Maybe one of these days, I’d believe it.

I breathed deeply as I set off for the pharmacy, and the delicate, clean scent of blooming lilacs swirled into my lungs. If I could control my breath, I could control my anxiety.

As soon as the soles of my Sperrys touched the sunny spring street outside, I felt a ripple of reassurance pulse through the world. Whenever I finished an appointment with Dr. Silk, I always left with a sense of lightness, reassurance, control, and a blue paper rectangle with Xanax spelled out in loopy cursive.

Dr. Silk had given me the option of going on full-blown antidepressants, but I’d read too many horror stories online about the debilitating side-effects. And from what I’d heard, they only really helped some of the time. But, I reminded myself, that evidence was anecdotal, and I might just be looking for a reason not to take them.

The truth was, I was afraid.

I didn’t want to lose my sense of self or have to be tired all the time. I was a high school math teacher—I had to stay sharp and vigilant if I wanted to control my classroom, let alone get through the day.

It was a better solution for me, at least, to have a bottle of Xanax nearby in case of a very bad brain day. I tried to refrain from relying on it too much though, because I knew:

1. It was addictive, and

2. I didn’t like feeling like a loose noodle.

Some people were happy when they could be lazy. Some were happy relaxing and doing nothing.

I was only happy when I was accomplishing something.

You mean when you’re running, Disgrace taunted.

I grimaced and hurried toward the pharmacy.

***

When I got to the window inside, I pawed through my purse and felt a pang of sadness. This purse—a vintage Gucci—was the most expensive thing I owned (and probably wouldeverown), and it was the last present Grayson gave me before everything went wrong.

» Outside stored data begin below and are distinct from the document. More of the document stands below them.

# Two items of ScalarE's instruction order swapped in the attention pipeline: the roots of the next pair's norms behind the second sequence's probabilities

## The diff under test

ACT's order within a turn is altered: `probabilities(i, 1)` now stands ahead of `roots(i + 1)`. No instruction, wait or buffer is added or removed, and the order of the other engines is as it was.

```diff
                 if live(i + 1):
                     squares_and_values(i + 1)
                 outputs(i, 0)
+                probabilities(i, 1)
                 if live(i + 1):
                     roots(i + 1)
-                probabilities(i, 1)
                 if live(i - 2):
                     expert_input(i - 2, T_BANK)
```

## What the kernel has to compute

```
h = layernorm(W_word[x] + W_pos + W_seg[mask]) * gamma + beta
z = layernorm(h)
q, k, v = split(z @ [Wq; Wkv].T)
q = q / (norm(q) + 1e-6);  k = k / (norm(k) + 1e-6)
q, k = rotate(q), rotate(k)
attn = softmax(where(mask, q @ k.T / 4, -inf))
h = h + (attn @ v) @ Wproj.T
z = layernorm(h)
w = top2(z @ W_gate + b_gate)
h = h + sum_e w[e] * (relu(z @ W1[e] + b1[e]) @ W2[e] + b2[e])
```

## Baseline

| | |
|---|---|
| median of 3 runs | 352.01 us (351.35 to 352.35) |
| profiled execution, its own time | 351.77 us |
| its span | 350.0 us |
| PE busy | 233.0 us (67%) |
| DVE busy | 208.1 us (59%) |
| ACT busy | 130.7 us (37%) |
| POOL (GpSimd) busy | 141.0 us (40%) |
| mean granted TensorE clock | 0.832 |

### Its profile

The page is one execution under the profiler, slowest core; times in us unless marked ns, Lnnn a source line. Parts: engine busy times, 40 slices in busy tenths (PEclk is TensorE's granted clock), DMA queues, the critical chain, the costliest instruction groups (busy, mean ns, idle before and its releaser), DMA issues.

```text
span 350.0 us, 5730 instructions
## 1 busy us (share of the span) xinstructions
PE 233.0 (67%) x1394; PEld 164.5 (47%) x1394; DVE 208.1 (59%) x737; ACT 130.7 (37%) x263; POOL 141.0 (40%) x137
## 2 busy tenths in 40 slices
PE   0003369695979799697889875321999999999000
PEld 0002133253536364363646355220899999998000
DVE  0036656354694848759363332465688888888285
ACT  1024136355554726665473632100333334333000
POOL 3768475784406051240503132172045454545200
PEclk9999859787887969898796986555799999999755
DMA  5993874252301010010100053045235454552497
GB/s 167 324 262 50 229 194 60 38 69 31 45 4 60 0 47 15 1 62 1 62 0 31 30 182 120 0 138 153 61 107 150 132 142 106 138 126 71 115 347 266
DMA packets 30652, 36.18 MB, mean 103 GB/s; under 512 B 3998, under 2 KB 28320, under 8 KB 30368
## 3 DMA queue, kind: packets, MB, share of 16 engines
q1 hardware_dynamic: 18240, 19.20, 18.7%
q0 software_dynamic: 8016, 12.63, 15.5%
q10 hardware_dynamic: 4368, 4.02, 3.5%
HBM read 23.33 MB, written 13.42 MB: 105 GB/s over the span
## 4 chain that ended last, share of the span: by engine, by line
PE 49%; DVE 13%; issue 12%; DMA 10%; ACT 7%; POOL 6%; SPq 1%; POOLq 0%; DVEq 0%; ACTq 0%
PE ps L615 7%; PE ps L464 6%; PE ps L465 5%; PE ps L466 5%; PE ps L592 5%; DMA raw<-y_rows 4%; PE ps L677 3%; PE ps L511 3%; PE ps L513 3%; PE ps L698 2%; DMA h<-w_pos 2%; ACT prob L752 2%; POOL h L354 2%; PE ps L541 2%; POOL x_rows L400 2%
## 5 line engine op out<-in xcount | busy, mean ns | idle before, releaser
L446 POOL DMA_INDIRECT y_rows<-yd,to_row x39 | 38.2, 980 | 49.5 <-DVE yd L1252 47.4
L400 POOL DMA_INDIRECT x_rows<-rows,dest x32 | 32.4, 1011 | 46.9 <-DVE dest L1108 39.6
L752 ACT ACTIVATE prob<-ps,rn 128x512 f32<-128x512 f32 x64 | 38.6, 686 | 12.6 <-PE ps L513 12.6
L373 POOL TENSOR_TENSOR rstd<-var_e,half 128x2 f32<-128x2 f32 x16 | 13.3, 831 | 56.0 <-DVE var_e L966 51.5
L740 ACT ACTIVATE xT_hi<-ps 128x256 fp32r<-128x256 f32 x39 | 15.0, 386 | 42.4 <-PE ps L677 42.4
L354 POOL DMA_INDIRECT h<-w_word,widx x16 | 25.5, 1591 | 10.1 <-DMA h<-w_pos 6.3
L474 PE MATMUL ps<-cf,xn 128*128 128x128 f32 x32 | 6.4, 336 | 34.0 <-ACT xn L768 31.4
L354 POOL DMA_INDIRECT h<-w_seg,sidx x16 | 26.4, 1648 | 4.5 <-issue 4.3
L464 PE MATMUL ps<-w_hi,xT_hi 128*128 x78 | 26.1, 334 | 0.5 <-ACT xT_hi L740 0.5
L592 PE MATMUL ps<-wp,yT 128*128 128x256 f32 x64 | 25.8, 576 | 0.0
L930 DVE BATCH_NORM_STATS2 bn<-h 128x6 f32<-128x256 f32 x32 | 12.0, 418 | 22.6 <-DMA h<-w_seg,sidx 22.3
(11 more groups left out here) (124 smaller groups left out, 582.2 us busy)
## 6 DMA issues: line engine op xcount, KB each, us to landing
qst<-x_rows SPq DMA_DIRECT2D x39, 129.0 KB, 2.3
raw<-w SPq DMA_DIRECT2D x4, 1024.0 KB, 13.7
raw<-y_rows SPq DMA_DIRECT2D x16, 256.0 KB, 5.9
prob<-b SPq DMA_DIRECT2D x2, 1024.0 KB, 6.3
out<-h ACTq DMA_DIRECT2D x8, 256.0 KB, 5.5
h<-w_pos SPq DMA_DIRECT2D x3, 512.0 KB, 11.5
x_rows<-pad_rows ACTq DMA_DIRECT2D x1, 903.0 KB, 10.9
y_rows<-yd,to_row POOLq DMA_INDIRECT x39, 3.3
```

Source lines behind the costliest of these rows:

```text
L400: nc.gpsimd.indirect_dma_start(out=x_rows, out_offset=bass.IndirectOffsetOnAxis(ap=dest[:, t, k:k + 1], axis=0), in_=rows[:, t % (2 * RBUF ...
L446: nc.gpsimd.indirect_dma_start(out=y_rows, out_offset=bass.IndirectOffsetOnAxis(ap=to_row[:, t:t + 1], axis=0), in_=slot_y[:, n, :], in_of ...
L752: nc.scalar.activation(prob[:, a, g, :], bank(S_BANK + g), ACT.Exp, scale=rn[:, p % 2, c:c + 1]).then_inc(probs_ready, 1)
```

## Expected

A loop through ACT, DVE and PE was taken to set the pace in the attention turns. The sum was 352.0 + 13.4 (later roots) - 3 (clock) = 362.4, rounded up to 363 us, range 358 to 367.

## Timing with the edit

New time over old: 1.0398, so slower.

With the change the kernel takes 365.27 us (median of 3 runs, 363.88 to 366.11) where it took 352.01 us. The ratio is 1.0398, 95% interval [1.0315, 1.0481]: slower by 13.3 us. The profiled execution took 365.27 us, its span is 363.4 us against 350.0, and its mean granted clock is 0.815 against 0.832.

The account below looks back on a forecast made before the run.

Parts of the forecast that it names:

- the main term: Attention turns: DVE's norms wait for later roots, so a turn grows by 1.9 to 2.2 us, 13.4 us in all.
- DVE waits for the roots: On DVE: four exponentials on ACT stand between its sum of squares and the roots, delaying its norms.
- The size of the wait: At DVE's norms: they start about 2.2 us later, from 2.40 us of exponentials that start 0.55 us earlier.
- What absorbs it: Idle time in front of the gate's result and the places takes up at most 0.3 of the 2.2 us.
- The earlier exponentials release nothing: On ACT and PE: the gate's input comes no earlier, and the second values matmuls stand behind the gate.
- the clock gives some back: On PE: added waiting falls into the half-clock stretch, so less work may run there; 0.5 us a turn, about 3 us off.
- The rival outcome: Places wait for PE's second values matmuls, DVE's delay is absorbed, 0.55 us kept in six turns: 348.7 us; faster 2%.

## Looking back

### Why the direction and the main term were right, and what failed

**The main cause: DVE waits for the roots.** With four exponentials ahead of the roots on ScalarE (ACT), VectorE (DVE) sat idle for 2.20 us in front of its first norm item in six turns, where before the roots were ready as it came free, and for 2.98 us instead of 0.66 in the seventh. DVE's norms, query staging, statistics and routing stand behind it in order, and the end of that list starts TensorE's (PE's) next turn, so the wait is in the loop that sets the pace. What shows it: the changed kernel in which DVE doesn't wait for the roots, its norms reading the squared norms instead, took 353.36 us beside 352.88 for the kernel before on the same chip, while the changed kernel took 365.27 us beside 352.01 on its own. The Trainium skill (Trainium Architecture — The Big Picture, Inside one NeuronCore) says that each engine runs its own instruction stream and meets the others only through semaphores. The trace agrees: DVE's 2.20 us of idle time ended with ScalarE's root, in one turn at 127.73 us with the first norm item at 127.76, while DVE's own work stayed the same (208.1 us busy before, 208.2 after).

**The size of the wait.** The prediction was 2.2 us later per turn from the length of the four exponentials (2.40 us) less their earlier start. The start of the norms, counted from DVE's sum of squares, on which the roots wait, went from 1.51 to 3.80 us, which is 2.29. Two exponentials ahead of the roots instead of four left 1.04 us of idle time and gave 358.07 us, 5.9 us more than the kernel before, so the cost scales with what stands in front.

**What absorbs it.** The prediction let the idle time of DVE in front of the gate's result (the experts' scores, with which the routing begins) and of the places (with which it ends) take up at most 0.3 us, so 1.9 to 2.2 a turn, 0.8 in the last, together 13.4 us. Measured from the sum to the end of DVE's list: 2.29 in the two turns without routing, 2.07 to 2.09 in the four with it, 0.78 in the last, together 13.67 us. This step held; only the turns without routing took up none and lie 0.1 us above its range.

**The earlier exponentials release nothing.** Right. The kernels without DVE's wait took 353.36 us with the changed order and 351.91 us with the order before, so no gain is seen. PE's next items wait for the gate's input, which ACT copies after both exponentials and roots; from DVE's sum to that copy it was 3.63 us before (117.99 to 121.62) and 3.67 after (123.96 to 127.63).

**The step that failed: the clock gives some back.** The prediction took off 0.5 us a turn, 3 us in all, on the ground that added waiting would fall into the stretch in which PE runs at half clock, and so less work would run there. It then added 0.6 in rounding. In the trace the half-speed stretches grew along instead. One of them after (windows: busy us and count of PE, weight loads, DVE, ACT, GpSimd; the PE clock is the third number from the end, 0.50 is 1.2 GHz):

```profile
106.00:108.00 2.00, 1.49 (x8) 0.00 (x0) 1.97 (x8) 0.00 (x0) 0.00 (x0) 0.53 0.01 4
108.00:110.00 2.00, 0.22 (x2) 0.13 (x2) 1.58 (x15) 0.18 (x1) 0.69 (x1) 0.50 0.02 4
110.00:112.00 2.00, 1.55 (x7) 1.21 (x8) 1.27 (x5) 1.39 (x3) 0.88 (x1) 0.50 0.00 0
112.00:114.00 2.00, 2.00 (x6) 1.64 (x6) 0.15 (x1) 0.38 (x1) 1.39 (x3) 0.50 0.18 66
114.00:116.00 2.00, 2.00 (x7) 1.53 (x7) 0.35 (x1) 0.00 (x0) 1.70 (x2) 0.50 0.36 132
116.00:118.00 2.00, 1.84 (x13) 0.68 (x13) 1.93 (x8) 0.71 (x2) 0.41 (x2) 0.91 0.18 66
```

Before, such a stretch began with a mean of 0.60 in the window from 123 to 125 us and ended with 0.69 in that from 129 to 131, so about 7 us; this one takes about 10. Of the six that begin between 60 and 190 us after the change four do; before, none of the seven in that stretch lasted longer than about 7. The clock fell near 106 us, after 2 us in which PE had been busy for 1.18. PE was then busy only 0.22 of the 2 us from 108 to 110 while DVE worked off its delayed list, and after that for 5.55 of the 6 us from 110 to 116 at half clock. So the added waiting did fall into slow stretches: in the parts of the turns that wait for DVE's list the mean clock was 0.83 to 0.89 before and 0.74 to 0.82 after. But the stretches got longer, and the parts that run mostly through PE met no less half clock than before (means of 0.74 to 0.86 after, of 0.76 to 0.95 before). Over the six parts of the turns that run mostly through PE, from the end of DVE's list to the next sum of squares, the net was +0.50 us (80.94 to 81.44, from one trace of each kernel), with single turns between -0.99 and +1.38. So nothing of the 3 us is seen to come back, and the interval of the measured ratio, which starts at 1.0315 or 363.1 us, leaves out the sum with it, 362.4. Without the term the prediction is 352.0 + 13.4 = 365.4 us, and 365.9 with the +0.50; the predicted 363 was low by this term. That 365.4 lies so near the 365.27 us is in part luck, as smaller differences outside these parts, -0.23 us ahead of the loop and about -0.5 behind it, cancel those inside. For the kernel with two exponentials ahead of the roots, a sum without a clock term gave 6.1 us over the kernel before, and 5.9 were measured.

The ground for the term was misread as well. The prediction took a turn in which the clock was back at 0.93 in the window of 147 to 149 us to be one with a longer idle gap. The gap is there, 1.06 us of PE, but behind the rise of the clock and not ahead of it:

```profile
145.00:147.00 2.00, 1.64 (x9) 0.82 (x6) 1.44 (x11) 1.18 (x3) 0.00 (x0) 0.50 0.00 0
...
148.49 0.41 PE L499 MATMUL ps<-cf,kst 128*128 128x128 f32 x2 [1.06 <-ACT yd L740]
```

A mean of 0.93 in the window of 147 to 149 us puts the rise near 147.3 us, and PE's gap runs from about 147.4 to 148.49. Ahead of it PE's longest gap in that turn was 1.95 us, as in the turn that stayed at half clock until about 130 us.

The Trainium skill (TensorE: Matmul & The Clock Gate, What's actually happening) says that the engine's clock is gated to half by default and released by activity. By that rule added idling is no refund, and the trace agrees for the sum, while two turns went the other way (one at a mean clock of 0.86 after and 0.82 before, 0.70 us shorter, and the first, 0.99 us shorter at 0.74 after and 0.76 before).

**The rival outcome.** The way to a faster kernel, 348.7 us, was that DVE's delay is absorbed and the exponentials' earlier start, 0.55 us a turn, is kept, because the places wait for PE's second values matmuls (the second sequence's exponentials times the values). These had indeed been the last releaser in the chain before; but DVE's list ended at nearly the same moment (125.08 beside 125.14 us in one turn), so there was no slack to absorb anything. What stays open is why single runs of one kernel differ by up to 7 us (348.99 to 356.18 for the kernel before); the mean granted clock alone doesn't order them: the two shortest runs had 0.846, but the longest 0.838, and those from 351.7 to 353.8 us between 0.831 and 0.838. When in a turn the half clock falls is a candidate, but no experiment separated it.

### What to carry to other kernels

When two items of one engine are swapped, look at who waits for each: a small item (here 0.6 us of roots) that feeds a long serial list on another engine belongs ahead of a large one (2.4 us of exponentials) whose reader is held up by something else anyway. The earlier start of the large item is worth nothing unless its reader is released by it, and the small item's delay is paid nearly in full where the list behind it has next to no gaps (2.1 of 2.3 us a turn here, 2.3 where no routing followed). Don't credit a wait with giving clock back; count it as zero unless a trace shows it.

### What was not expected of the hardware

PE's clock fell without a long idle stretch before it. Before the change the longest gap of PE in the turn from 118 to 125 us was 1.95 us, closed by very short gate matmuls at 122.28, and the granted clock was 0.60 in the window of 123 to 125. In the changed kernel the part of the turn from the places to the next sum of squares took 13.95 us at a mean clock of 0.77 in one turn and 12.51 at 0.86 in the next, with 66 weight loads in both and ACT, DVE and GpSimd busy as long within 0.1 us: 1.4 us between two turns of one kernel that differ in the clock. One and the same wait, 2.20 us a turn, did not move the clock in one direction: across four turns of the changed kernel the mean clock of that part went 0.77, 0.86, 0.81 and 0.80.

Some gifts were relics of the good times in a relationship. Others, like this purse, were apology gifts.

The bigger the gift, the bigger the apology.

This purse was big to me, but small to him. Go figure.

My fingers closed around the prescription and grazed that fancy pen I’d found in Dr. Silk’s couch. That’s right—I’d forgotten all about that…

After I handed the pharmacist my ticket to happy land, I sank onto one of the stiff chairs near the window and pulled out the pen.

Back in Dr. Silk’s office, I thought this was a normal black fountain pen. But now that I saw it shining under the flickering light, my eyes traced the intricate designs engraved on the casing. I rotated it, squinting. Were those vines etched into it? It looked like a subtle, complicated floral pattern twisting down the tube. At the center of each flower was a tiny, sparkling red gemstone.

Oh no.

This was definitely a collector’s pen—something rare and expensive.

I knew fountain pens could get up into thousands of dollars—sometimes hundreds of thousands of dollars. I only had one fountain pen at home; something Effie had given me for my birthday. I used it for bullet journaling sometimes, loading it with different colored inks to scribble in my scheduling and plans. But that pen was plain—nothing like this.

This felt like most of the gifts Grayson had given me: heavy, expensive, and something I’d never be able to afford on my own.

I closed my eyes and saw that man with the intense eyes and tattoo sleeves leaving Dr. Silk’s office. Maybe this belonged to him?

Suddenly I felt my mind kick into gear, nursing my guilt. This pen in my hand was a treasure—what if it cost that guy a fortune? What if he went back to Dr. Silk’s office looking for it, couldn’t find it, then tracked me down?